Measures to empower councils to implement it were introduced in a draft local transport bill published yesterday.
The trials will be used to test the feasibility of road pricing, measuring the impact on congestion and more importantly the resistance among drivers - the majority who have so far opposed any nationwide road pricing scheme.
Drivers in Greater Manchester, West Midlands, Wolverhampton and Coventry, East Midlands, Derby and Nottingham, Tyne & Wear, Durham, Bristol, Reading, Cambridge, Shrewsbury and Norwich could be the first to experience the new system of road pricing, but not before 2012 at the earliest.
Transport secretary Douglas Alexander said a local scheme would give the government a better idea of how national road pricing could work in the future.
'It's only on the evidence of these established schemes that any decision on national road pricing would be made,' he said.
The Liberal Democrats called on the government to be 'open and honest' about any plans to push forward with road pricing.

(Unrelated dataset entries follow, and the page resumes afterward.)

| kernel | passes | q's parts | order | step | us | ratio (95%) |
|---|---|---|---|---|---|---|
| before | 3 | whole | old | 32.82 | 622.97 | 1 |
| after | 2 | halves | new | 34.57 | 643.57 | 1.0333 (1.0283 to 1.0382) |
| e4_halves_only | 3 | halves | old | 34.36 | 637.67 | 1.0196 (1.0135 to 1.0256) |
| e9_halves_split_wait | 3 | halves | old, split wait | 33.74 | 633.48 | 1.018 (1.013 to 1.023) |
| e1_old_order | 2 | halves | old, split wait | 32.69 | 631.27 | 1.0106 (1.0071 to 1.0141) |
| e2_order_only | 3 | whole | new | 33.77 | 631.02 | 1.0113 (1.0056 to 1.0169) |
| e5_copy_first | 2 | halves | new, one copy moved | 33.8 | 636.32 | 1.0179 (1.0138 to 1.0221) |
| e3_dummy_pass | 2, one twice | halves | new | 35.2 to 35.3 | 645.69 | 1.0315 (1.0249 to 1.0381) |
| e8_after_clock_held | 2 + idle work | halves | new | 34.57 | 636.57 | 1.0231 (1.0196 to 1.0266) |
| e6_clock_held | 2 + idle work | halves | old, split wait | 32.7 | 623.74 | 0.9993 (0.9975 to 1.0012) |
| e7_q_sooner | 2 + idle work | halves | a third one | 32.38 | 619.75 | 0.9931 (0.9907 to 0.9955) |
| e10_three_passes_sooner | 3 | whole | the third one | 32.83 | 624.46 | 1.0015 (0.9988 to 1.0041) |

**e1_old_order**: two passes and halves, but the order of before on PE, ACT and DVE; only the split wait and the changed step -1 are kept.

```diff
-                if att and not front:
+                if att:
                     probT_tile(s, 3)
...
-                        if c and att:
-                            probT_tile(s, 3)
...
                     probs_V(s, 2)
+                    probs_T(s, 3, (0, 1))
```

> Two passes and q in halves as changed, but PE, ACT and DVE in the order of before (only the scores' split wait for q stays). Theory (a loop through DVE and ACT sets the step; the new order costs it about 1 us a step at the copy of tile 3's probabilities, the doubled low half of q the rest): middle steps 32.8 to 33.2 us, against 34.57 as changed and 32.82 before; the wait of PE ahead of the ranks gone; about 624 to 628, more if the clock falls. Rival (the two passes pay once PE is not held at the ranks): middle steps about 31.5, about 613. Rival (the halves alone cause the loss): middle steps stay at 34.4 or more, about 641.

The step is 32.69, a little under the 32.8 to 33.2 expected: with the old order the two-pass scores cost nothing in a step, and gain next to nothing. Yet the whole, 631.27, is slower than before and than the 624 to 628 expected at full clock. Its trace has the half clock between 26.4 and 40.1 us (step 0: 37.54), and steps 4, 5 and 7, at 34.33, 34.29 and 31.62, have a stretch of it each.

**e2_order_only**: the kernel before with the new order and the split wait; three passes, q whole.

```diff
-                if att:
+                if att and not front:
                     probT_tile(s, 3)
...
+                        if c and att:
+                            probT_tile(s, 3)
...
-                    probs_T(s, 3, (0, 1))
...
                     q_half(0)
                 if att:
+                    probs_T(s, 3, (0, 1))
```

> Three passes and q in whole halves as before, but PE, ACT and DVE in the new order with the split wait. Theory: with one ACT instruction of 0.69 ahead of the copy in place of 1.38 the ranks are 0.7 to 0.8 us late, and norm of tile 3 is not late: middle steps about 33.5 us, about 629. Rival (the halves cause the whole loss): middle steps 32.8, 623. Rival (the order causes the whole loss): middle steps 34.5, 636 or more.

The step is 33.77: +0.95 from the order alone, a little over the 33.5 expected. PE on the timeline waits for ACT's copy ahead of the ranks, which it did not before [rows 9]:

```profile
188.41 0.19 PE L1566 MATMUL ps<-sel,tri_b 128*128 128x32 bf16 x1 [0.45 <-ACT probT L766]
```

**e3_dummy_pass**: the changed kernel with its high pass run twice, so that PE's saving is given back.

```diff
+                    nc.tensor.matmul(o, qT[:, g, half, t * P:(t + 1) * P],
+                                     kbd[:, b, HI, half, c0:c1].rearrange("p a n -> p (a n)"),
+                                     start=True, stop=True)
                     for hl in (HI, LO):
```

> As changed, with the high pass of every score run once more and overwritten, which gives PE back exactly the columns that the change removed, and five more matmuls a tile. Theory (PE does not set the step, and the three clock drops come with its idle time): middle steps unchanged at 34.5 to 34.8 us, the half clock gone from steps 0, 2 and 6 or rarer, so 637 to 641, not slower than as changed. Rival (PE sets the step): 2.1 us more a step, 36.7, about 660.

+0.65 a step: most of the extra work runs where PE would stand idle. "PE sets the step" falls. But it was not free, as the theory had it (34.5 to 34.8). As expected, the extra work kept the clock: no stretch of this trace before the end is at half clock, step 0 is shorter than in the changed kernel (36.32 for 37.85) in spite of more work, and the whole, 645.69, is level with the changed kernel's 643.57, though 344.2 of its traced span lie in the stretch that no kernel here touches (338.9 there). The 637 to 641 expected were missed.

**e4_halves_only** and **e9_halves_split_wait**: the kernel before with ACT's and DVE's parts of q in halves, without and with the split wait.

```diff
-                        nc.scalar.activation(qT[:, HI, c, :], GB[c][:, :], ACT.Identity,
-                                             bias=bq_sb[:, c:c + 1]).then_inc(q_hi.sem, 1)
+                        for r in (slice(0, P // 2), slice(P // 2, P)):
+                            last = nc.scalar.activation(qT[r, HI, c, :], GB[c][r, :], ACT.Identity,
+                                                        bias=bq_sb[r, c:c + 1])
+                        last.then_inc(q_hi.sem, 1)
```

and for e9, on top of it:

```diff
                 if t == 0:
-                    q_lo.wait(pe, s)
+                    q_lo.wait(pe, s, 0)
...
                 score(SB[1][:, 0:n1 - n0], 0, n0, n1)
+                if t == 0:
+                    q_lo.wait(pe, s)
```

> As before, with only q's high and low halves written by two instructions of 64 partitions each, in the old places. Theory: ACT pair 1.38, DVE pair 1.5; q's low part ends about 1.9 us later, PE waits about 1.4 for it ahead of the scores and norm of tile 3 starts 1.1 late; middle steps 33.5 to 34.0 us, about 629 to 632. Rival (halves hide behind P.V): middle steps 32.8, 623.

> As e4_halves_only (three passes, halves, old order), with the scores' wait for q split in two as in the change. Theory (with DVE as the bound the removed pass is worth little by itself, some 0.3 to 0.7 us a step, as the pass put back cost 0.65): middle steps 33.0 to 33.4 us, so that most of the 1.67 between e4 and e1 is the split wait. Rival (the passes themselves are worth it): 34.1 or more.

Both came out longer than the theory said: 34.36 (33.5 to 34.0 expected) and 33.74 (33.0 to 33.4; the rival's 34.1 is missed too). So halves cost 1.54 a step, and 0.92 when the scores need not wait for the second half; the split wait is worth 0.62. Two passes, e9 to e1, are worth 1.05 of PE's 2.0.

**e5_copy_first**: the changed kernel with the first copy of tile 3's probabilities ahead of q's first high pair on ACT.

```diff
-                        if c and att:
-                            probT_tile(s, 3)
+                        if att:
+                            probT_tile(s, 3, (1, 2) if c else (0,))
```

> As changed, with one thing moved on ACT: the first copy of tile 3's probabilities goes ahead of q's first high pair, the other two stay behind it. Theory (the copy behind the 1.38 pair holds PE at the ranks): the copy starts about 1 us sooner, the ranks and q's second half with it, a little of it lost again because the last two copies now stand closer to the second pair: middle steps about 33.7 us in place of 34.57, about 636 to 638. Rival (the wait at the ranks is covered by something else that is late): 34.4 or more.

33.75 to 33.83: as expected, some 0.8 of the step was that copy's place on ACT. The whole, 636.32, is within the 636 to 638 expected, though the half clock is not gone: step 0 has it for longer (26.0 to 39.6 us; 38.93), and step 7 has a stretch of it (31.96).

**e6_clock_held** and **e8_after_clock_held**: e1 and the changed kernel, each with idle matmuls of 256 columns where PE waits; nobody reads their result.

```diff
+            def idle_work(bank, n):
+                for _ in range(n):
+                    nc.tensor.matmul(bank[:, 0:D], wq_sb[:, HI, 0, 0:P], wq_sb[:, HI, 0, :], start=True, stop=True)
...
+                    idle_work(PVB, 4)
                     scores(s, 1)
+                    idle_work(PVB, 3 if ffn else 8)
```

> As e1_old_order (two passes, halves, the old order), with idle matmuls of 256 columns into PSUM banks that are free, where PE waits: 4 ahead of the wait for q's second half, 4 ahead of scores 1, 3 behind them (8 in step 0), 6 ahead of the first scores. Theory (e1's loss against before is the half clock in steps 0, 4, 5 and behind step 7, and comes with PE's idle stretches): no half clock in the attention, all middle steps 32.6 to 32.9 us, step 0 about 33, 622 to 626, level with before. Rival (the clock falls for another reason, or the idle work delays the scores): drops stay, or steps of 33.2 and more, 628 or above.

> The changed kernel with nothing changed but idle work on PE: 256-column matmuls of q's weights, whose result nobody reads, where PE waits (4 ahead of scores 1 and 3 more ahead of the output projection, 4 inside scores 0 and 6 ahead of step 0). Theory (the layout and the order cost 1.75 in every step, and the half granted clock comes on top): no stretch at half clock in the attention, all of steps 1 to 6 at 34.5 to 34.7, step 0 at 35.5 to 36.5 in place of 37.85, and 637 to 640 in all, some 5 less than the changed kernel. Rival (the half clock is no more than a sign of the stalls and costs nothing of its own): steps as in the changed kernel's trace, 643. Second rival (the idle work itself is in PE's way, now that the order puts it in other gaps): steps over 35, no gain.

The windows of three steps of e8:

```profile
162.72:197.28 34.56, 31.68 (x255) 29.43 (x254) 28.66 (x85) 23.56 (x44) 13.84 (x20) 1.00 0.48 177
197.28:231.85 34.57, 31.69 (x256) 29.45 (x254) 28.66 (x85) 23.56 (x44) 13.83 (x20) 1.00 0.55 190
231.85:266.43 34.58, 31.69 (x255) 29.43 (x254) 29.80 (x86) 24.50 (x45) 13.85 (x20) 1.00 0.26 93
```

Lib Dem transport spokesman Alistair Carmichael said motorists must not pay more overall.
'If the public feel that road user pricing is just another cash cow for the Treasury, then it will meet stiff resistance and a real opportunity to reduce congestion will be missed,' he said.
The draft road pricing bill also contains measures to give local authorities more power to regulate bus services, including the power to set fares, bus frequencies and timetables.
The Lib Dems said such powers were long overdue, reversing the 'bad Tory idea' of deregulation.